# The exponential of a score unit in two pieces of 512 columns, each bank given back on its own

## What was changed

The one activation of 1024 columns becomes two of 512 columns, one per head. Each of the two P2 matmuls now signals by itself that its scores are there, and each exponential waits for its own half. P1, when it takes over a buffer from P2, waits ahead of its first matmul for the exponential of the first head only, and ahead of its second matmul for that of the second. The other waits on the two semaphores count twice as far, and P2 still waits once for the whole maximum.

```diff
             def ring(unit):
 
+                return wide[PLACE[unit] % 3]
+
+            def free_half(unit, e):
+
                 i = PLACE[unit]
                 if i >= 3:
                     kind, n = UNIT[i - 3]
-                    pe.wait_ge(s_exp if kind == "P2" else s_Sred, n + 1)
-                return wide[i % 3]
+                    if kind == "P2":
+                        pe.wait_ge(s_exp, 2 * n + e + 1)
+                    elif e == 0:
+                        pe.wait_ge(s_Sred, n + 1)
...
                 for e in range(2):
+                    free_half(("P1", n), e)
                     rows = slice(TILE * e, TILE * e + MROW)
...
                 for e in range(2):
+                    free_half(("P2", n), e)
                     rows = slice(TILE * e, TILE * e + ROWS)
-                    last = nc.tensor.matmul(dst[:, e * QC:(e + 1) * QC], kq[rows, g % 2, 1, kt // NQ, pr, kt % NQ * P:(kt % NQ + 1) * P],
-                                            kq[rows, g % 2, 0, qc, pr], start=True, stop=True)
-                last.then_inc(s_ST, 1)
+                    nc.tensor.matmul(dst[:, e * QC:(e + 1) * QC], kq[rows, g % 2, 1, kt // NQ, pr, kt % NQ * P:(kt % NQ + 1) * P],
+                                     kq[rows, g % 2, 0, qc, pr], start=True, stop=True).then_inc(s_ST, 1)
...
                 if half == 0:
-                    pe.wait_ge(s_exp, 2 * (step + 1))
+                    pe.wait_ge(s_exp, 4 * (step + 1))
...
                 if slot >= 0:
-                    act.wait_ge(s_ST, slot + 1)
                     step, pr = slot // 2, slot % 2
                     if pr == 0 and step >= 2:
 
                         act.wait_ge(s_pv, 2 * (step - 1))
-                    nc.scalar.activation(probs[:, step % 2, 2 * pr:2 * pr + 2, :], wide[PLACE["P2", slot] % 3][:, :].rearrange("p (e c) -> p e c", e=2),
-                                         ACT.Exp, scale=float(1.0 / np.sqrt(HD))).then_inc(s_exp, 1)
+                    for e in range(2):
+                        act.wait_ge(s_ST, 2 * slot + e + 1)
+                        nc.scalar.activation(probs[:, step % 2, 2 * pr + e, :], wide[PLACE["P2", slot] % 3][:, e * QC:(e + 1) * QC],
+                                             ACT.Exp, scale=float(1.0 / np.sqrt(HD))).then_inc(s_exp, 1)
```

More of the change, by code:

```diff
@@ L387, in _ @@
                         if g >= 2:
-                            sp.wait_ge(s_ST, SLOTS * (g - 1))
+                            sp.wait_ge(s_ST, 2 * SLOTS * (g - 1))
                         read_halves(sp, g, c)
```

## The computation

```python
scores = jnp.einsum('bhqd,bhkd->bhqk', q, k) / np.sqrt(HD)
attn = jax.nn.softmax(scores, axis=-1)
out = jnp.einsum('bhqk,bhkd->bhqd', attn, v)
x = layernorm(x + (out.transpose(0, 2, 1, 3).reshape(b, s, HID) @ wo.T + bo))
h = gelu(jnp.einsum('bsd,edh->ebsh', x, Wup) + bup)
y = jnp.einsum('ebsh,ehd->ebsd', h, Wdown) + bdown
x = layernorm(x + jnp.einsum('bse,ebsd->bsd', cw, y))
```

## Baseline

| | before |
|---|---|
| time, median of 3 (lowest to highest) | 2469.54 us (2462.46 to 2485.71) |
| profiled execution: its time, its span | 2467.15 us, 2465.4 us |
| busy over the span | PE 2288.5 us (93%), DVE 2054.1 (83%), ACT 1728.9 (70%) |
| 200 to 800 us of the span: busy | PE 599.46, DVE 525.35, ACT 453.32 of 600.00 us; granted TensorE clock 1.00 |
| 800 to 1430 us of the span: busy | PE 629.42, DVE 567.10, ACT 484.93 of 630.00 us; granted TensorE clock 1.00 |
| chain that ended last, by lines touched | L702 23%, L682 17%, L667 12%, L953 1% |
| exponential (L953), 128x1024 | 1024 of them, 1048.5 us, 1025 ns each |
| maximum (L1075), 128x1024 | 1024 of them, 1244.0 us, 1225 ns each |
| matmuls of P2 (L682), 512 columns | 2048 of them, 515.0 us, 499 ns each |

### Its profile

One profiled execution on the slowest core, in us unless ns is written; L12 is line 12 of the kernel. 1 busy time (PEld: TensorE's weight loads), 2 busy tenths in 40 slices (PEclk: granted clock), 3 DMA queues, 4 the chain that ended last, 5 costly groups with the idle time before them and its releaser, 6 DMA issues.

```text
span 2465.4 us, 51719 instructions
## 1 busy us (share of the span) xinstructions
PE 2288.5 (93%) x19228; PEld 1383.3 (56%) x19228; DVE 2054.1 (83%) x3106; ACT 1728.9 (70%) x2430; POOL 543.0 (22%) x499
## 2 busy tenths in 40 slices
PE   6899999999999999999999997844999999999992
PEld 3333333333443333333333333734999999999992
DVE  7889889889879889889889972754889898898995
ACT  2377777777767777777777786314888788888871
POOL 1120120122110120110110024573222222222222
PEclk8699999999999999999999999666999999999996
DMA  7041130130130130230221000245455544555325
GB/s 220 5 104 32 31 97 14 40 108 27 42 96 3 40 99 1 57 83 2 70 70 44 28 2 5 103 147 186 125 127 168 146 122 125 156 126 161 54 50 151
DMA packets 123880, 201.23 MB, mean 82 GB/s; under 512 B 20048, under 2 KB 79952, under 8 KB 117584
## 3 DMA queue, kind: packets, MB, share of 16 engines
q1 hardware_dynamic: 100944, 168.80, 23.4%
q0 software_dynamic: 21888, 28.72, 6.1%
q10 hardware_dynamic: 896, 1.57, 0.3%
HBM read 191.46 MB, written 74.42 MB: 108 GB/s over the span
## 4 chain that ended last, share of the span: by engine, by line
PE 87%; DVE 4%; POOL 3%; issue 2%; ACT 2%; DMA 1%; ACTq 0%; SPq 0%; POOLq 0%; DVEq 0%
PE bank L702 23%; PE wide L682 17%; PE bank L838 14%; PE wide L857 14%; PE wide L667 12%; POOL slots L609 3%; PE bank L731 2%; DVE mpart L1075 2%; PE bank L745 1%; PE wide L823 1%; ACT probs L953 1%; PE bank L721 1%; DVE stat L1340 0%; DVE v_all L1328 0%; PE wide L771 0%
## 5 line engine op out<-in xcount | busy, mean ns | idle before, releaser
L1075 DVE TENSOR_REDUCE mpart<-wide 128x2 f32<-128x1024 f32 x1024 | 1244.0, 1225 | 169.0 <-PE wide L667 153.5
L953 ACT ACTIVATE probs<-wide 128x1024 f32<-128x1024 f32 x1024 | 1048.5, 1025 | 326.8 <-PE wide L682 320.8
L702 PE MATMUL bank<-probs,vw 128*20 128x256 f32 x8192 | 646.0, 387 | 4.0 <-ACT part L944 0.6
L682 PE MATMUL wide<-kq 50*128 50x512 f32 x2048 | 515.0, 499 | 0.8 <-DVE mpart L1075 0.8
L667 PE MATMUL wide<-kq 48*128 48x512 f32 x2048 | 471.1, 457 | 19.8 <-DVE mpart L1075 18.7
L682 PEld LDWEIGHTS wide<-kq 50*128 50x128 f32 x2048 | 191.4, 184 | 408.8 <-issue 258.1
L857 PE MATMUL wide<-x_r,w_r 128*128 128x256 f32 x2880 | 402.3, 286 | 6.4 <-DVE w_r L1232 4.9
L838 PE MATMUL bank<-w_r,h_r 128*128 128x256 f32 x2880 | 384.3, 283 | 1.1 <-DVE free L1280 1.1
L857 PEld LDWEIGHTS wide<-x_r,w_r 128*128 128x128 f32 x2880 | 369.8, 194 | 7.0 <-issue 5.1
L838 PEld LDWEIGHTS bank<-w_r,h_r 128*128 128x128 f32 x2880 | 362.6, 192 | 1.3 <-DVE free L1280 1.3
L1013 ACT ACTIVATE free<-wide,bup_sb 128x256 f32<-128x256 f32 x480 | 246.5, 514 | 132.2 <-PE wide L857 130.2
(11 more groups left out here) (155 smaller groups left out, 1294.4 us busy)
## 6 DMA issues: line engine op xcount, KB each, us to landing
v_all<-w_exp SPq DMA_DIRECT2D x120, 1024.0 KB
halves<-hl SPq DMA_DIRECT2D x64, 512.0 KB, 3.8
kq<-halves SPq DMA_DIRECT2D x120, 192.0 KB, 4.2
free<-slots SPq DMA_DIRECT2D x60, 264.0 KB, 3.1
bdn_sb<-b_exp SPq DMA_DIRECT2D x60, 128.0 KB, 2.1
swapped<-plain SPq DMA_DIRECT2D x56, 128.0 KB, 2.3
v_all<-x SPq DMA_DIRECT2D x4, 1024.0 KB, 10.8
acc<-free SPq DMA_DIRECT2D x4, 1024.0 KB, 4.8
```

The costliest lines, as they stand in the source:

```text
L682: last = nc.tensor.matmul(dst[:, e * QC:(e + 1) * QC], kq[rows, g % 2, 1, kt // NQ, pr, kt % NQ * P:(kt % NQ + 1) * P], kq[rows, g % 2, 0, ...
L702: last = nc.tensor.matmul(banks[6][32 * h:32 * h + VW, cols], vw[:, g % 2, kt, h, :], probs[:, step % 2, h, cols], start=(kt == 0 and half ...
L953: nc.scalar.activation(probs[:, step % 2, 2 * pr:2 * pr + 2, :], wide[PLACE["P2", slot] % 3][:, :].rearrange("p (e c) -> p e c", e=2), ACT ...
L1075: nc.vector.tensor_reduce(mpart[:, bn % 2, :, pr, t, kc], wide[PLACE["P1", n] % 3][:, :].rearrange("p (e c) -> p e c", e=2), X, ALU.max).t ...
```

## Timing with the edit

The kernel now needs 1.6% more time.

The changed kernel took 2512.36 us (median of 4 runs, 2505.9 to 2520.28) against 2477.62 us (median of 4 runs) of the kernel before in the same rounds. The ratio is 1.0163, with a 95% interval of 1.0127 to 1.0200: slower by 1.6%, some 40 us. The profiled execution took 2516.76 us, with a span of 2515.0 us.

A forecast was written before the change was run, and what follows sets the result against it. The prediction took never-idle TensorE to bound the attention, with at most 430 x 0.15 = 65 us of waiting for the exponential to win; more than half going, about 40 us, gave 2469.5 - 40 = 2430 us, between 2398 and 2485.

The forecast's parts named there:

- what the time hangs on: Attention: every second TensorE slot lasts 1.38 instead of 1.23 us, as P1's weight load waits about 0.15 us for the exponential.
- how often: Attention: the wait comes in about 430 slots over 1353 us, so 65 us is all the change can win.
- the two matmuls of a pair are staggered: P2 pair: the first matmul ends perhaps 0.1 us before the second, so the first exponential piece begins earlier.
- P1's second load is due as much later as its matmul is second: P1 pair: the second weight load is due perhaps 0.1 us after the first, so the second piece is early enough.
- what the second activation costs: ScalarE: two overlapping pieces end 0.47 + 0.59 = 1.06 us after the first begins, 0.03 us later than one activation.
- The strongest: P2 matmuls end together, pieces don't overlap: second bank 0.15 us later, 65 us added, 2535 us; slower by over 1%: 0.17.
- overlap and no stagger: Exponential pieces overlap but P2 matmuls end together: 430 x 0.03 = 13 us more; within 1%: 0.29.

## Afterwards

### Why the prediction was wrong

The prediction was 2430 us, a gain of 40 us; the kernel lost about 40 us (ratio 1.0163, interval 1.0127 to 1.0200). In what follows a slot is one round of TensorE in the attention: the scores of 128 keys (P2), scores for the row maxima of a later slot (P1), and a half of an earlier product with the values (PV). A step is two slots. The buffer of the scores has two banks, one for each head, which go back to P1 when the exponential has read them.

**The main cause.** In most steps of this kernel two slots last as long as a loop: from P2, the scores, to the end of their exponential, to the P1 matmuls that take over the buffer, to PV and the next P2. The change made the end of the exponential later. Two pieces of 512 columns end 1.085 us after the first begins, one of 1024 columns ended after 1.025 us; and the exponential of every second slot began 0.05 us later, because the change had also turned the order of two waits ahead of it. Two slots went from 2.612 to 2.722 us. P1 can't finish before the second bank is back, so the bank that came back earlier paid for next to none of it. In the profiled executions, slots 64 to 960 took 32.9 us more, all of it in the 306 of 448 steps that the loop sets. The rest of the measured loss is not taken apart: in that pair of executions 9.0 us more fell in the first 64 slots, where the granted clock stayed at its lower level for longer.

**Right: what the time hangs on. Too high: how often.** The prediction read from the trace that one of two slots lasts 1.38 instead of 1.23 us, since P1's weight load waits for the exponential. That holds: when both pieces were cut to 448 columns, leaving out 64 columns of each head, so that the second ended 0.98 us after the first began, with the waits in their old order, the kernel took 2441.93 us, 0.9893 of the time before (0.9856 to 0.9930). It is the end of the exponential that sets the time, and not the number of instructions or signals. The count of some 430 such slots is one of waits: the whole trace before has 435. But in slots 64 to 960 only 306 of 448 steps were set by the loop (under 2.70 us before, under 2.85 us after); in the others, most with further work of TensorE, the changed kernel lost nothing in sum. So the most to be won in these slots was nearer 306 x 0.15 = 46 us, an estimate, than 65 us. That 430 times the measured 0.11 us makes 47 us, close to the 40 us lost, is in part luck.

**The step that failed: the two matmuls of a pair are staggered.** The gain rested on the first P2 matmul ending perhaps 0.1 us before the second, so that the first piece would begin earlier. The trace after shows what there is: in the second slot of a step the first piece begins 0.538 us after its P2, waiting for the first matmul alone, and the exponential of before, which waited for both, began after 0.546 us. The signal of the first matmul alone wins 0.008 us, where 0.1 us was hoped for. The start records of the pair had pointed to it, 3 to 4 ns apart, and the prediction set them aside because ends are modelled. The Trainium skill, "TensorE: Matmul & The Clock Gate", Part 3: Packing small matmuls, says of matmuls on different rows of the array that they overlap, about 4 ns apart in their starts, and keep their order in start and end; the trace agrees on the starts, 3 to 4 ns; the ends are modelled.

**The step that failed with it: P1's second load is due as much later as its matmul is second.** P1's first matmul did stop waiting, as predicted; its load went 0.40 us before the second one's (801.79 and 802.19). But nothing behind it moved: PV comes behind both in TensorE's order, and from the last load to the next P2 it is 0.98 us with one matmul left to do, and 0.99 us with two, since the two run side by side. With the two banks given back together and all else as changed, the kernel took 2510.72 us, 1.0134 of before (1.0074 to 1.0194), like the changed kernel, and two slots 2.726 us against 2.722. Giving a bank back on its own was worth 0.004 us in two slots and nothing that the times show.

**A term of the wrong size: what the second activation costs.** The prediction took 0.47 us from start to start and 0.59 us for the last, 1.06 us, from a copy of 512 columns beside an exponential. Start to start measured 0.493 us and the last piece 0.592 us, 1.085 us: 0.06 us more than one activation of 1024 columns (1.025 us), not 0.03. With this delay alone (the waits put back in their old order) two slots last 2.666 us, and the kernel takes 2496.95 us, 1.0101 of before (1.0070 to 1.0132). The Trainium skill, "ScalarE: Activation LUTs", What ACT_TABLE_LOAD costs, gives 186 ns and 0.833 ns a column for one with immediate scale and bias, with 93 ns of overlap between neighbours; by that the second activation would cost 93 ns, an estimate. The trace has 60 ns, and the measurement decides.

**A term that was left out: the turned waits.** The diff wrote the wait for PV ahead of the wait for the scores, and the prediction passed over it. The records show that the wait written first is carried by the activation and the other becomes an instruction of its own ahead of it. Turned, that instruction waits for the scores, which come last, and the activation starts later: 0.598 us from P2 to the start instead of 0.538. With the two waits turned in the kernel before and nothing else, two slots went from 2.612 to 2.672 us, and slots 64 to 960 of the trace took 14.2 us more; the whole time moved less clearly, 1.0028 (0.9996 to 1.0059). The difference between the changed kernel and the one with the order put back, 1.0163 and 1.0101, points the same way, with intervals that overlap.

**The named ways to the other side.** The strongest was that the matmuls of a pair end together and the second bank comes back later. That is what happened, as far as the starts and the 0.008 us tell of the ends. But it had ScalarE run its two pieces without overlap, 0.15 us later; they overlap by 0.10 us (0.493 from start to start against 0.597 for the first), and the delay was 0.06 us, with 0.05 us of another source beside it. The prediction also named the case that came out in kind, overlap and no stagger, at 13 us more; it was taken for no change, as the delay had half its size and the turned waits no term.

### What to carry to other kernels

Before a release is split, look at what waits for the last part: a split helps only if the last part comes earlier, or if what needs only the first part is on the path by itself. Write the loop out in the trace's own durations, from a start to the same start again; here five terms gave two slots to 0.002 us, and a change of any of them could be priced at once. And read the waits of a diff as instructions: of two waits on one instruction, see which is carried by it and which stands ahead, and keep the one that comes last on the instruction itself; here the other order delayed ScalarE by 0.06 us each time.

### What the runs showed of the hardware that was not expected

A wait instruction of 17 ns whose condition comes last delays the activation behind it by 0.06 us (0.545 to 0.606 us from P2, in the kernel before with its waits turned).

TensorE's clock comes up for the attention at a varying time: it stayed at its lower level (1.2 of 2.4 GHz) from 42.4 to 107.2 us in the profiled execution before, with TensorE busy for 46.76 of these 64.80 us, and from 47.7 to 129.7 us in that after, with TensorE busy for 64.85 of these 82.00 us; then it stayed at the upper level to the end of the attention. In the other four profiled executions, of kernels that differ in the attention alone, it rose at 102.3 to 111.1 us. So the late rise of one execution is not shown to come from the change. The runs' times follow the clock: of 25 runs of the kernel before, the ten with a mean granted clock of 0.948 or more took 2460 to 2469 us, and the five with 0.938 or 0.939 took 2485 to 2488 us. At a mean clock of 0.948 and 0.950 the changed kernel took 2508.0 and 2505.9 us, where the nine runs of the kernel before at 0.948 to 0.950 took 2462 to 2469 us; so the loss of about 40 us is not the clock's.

•••••

Using the listing above, count how many lines contain the word "bhkd" and, please, write only that number.

WRITTEN RESPONSE:
2